Tool of Thought

APL for the Practical Man

"You don't know how bad your design is until you write about it."

Validating Dates

March 27, 2023

One of the features of ⎕DT is that it validates timestamps and time numbers.

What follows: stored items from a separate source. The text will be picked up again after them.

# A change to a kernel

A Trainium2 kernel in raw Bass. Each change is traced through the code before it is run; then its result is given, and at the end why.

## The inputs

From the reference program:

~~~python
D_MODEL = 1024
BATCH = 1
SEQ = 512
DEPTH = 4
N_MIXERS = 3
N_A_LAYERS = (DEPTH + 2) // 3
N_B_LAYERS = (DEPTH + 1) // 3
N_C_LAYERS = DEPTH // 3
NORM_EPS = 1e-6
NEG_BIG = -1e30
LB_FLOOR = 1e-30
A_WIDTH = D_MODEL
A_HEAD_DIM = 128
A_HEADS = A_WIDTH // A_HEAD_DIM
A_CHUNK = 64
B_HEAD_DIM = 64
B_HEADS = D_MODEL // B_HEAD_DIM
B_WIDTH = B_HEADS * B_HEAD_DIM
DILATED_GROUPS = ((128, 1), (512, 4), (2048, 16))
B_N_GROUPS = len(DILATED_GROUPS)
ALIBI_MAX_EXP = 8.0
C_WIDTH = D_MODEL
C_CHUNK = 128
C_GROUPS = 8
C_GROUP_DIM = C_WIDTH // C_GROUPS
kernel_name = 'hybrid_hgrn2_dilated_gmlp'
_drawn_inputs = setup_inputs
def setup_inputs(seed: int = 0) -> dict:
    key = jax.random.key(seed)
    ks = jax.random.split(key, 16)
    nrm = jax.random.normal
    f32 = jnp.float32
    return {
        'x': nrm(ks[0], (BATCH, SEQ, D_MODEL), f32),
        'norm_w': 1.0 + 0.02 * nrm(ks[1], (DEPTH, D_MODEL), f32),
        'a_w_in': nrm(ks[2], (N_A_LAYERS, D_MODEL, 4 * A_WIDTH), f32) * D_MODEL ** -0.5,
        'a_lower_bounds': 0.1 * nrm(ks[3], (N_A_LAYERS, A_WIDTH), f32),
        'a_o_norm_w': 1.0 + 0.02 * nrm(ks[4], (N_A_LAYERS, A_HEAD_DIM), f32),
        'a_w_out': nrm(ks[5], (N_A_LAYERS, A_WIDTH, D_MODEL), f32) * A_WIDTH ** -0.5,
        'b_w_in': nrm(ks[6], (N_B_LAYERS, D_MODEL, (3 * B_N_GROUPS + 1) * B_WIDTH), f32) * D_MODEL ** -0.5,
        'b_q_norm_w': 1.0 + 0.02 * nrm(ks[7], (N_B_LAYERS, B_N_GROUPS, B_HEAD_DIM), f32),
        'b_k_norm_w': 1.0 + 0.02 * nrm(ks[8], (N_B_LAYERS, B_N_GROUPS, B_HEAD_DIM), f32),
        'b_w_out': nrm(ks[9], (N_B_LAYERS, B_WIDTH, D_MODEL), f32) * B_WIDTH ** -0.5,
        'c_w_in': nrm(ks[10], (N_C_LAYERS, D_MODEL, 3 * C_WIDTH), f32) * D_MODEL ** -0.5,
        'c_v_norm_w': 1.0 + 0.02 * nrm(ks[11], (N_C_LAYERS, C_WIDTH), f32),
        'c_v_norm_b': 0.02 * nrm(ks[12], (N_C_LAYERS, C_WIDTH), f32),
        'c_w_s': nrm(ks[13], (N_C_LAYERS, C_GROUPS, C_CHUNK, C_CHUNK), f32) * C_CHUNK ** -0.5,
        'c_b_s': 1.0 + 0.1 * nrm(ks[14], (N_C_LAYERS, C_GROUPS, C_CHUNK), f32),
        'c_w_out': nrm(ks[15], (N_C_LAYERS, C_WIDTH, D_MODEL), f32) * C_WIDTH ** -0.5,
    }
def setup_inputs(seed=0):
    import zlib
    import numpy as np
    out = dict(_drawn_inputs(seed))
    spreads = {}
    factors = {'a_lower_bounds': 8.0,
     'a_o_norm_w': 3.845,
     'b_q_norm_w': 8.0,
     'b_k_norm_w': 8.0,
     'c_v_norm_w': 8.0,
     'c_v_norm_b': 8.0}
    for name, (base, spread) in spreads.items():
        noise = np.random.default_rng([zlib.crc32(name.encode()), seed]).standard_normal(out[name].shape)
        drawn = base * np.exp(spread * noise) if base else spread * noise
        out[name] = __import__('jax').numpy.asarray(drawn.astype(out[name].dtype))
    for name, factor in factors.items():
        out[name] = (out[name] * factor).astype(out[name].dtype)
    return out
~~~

Verifying type 60 and 61 time numbers, as well as timestamps (⎕TS style) takes a bit of computation. Leap years must be determined, there are different day counts for different months, no more than 12 months in a year, 24 hours in a day, etc:

      60 0 ⎕DT 20230101.235959 20010229 20000229 20231301
1 0 1 0

For time numbers that are a (potentially fractional) number of days from some epoch, the testing is much simpler. In fact it is hard to come up with an invalid value when almost any input yields a valid date:

      1 0 ⎕DT ¯1 0 1 35654 12345.123456789123456789 123456789123456789.123
1 1 1 1 1 1    

There is no need to check much of anything except perhaps the range, which appears to be somewhere near:

      1 0 ⎕DT ¯2 2*22 62
1 1

For a relatively large array, Text2Date is taking an inordinate amount of time using ⎕DT to validate type 60 time numbers. To investigate, some slighty modified old code (from the pre ⎕DT era) that handles time numbers in the form YYYYMMDD.HHMMSS:

Val←{
     k←(0,5⍴100)⊤⍵×10*6
     f c←(1752 1 1 0 0 0)(4000 13 32 24 60 60)
     l←(k[1;]=2)∧(0=4|k[0;])=(0=100|k[0;])=0=400|k[0;]
     g←(k[2;]>0)∧k[2;]≤l+31 28 31 30 31 30 31 31 30 31 30 31[11⌊0⌈k[1;]-1]
     (k[5;]=⌈k[5;])∧g∧∧⌿(f(≤⍤¯1)k)∧c(>⍤¯1)k
 } 

For comparison, let's define ValDT:

ValDT←{
     60 0 ⎕DT ⍵
 }

And run on 50 million integer dates:

      d←18000000+?50E6⍴22E6
      cmpx 'Val d' 'ValDT d'
  Val d   → 5.2E0  |    0% ⎕⎕⎕⎕⎕⎕                                  
  ValDT d → 3.4E1  | +552% ⎕⎕⎕⎕⎕⎕⎕⎕⎕⎕⎕⎕⎕⎕⎕⎕⎕⎕⎕⎕⎕⎕⎕⎕⎕⎕⎕⎕⎕⎕⎕⎕⎕⎕⎕⎕⎕⎕⎕⎕

And Val has not been optimized. If we rewrite it for integers only:

ValInt←{
     k←(0,2⍴100)⊤⍵
     f c←(1752 1 1)(4000 13 32)
     l←(k[1;]=2)∧(0=4|k[0;])=(0=100|k[0;])=0=400|k[0;]
     g←(k[2;]>0)∧k[2;]≤l+31 28 31 30 31 30 31 31 30 31 30 31[11⌊0⌈k[1;]-1]
     g∧∧⌿(f(≤⍤¯1)k)∧c(>⍤¯1)k
 }

Then we get:

      cmpx 'ValInt d' 'ValDT d'
  ValInt d   → 1.4E0  |     0% ⎕                                       
  ValDT d    → 3.8E1  | +2628% ⎕⎕⎕⎕⎕⎕⎕⎕⎕⎕⎕⎕⎕⎕⎕⎕⎕⎕⎕⎕⎕⎕⎕⎕⎕⎕⎕⎕⎕⎕⎕⎕⎕⎕⎕⎕⎕⎕⎕⎕

Something is not right here. Maybe there is some check I'm not doing, but it looks like there is more going on than that.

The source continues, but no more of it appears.